欧州臨床腫瘍学会(ESMO)ESMO2017

177Lu-PSMA617を用いた治療によって、強い反応とQOLの有意な改善が観察された

 

スペインのマドリードで開催された欧州腫瘍学会の年次総会ESMO2017で発表された研究結果によると、標準的治療の後に進行した進行性転移性去勢抵抗性前立腺がん(mCRPC)患者の半数以上で、177Lu-PSMA617による治療を受けた後、前立腺特異抗原(PSA)レベルが50%以上低下したということである。初回照射後、多くの患者のQOL(骨の痛みの軽減を含む)が有意に改善されたことが報告された。

 

177Lu-PSMA617はmCRPCの評価段階にある放射線治療法であり、使用する放射標識小分子ルテチウム-177は、前立腺特異的膜抗原(PSMA)と高い親和性で結合するため、 mCRPCを標的とするベータ粒子線治療が可能になる。

 

メルボルン大学のピーター・マッカラムがんセンター(Peter MacCallum Cancer Centre)の Michael Hofman准教授は、この第2相前向き臨床試験を実施する研究者チームのリーダーである。試験では、標準治療後に進行したPSMA-avid mCRPCの登録患者30人に177Lu-PSMA617を6週間毎に4サイクルまで投与した。177Lu-PSMA617は病院内のradiopharmacy(放射性医薬品担当部署)で製造され、患者が受けた平均被ばく線量は7.5ギガベクレル(GBq)であった。

 

PSA(前立腺特異抗原)レベルは有意に減少

この試験の主要評価項目は、前立腺がんワーキンググループ2(PCWG2)基準に基づく前立腺特異抗原(PSA)の減少、および有害事象共通用語規準(CTCAE) v4による毒性であった。
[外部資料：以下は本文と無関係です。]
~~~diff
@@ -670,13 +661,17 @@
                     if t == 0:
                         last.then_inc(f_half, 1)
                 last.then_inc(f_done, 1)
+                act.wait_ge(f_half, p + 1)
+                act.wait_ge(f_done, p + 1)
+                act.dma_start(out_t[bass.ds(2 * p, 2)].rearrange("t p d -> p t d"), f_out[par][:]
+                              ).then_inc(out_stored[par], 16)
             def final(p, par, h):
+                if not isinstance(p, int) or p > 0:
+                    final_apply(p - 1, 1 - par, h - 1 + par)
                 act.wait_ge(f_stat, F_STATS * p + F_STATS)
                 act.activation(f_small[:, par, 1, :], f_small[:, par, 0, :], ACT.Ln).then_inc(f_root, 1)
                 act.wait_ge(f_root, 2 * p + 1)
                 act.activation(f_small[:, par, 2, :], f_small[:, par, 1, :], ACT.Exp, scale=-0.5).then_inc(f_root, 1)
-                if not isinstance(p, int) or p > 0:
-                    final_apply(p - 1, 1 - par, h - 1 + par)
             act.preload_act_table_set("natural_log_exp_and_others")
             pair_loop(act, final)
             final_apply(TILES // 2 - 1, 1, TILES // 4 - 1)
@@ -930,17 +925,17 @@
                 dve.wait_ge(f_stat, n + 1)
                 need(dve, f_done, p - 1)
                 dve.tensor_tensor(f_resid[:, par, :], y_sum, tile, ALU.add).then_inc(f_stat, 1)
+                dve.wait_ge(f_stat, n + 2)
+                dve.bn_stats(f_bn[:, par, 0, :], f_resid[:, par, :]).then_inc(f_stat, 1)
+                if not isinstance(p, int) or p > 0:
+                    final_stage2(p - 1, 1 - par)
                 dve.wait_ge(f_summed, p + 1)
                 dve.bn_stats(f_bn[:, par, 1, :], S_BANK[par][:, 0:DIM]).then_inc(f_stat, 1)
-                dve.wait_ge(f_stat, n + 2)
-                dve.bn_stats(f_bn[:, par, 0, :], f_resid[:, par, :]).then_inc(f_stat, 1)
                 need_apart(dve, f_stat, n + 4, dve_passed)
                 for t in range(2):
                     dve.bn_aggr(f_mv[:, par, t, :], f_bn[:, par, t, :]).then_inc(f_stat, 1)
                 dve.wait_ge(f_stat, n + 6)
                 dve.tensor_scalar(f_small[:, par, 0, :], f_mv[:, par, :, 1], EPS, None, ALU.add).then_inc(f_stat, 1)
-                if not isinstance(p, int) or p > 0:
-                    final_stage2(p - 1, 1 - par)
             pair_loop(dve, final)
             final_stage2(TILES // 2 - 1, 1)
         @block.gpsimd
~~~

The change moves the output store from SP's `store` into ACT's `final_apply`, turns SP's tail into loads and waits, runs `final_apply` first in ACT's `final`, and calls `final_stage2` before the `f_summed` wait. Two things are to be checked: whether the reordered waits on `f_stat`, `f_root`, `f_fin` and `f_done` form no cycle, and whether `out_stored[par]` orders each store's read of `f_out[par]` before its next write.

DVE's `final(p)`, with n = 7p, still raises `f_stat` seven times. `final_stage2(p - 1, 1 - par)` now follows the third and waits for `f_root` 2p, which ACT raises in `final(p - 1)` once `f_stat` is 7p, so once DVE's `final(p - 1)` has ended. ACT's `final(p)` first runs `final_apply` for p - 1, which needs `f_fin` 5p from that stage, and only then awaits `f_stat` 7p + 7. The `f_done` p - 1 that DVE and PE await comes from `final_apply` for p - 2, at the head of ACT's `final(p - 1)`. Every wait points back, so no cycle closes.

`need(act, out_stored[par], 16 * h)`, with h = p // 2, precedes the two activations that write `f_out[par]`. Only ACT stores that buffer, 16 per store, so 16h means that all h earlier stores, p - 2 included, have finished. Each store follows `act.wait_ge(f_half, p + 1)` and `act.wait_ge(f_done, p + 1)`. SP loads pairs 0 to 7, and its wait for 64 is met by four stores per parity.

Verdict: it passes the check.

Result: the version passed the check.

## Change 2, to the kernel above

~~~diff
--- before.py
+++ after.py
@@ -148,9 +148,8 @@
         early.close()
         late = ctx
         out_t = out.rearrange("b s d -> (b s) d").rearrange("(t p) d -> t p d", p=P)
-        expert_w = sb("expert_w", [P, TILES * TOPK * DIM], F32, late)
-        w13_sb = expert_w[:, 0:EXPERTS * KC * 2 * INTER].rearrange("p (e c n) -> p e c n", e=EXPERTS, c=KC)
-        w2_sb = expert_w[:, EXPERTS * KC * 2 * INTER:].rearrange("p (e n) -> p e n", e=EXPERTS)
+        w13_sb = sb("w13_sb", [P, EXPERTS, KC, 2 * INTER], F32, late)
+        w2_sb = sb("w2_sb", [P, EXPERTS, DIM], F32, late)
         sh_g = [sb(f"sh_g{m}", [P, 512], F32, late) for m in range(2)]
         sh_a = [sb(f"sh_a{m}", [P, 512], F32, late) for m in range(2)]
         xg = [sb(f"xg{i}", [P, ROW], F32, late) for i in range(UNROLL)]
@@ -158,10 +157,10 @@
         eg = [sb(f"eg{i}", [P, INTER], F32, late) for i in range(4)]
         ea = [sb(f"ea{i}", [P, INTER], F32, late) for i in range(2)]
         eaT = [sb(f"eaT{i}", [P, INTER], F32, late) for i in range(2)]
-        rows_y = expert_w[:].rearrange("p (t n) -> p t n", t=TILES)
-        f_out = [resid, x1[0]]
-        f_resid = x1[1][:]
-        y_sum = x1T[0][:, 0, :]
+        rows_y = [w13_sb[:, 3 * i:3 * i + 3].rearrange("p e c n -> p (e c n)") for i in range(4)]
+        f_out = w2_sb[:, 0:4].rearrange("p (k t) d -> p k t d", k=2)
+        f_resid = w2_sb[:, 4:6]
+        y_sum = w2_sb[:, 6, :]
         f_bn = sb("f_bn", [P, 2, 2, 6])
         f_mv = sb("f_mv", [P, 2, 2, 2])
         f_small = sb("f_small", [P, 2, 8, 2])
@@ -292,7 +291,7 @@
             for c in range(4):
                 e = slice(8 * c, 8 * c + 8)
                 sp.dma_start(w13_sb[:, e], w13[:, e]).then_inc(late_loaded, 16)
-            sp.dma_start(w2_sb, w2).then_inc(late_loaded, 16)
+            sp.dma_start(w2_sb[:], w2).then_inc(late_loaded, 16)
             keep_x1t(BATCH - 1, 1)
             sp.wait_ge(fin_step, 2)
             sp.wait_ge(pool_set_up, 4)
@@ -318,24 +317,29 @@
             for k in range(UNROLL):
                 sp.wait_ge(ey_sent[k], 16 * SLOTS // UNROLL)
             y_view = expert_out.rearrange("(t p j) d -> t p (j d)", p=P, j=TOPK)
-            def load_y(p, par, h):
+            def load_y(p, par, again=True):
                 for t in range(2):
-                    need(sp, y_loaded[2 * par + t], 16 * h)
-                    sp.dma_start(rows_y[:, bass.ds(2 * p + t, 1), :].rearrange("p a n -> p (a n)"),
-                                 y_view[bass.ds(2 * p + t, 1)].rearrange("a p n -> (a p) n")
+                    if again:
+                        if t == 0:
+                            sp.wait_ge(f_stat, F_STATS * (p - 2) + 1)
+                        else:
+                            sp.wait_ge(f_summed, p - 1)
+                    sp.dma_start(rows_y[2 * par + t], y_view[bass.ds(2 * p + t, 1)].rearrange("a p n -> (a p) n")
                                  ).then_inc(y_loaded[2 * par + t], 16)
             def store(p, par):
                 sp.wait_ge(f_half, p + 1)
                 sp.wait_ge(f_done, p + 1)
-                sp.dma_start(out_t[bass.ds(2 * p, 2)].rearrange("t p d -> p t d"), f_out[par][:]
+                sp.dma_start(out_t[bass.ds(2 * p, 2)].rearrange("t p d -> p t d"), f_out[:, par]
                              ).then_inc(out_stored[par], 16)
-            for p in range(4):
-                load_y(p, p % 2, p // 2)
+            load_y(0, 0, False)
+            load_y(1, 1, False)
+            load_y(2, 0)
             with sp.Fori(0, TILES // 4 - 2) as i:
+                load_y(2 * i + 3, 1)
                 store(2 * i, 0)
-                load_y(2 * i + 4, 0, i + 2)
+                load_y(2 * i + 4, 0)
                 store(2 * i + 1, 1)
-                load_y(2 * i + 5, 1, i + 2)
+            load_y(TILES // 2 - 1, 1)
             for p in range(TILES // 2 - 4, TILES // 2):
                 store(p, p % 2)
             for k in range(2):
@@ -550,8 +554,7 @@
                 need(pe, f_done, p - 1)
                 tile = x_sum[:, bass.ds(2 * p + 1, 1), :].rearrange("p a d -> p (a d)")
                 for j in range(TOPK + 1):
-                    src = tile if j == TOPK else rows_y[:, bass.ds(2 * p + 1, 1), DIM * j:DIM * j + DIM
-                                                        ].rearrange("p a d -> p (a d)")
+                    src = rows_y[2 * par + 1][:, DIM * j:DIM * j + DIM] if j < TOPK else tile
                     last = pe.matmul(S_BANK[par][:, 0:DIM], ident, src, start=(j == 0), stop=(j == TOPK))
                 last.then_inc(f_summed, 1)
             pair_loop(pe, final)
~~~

その他の評価項目は、EORTC-QLQ-C30(※)、骨の痛みについての骨痛目録(BPI)質問票、線量測定、無増悪生存期間(PFS)および全生存期間(OS)に基づき測定されたQOLであった。
(※欧州がん研究・治療機構(EORTC)が開発した核となる30項目(C30)のQOL質問票(QLQ))

 

患者は2015年10月から2016年12月の間に登録され、年齢中央値は69歳であった。全体としては、患者の87%が化学療法の治療歴があり、47%が二次治療としてのカバジタキセル化学療法後に進行していた。患者の83%がアビラテロンやエンザルタミドの治療歴があった。PSMA PET(陽電子断層撮影法)において高い取り込みを示した患者だけを試験治療の対象とした。

 

177Lu-PSMA617を用いた治療で高い奏効率

主要評価項目であるPSA値50%以上低下は、患者30人のうちの17人(57%)で達成され、際立った結果として、患者12人(40%)では深い奏効を示し、PSA値低下の割合が80%を上回った。

 

無増悪生存期間(PFS)および全生存期間(OS)のデータはまだ十分に長くなく、最終的なデータ分析で示されるであろう。

 

最も多い有害事象(AE)として、患者のうち19人(63%)でグレード1の口腔乾燥症、15人(50%)で吐き気が報告された。Lu-PSMAに起因するグレード3以上の血液毒性は5人の患者(17%)で発生した。

 

QOLは、包括的健康尺度を用いて測定されたが、Lu-PSMAの初回サイクルの直後、有意に改善されたスコアを示した。11人の患者(37%)は、包括的健康尺度10ポイント以上の改善を示した。骨の痛みの経験のある患者12人のうち9人(43%) は、平均重症度スコアで有意な改善(10ポイント以上)を示した。

 

結論

治験責任医師は、177Lu-PSMA617は致死性の高いmCRPCの治療法として見込みがあると述べた。彼らは177Lu-PSMA617を用いた本第2相臨床試験によって、従来の治療法が奏効しなかったmCRPC男性患者における高い奏効率、QOL改善をもたらす低い毒性、痛みの減少という証拠が提供されたと結論づけた。

 

標準治療の後に進行した進行性mCRPC患者の半数以上は、177Lu-PSMA617治療を受けた後、PSA値が50%以上低下した。初回照射後、多くの患者において骨の痛みの軽減を含むQOLの有意な改善が報告された。(785O – Hofman MS, et al.)

 

情報開示

外部からの資金援助は報告されていない。
ルテチウム-177はオーストラリア国立原子力研究開発機構(ANSTO)から提供され、PSMA617はAdvanced Biochemical Compoundsから提供された。

 

参考文献

785O – Hofman MS, et al. Lutetium-177 PSMA (LuPSMA) Theranostics Phase II trial: Efficacy, safety and QoL in patients with castrate-resistant prostate cancer treated with LuPSMA.

原文掲載日

翻訳畔柳祐子

監修中村光宏(放射線学物理学/京都大学医学部附属病院)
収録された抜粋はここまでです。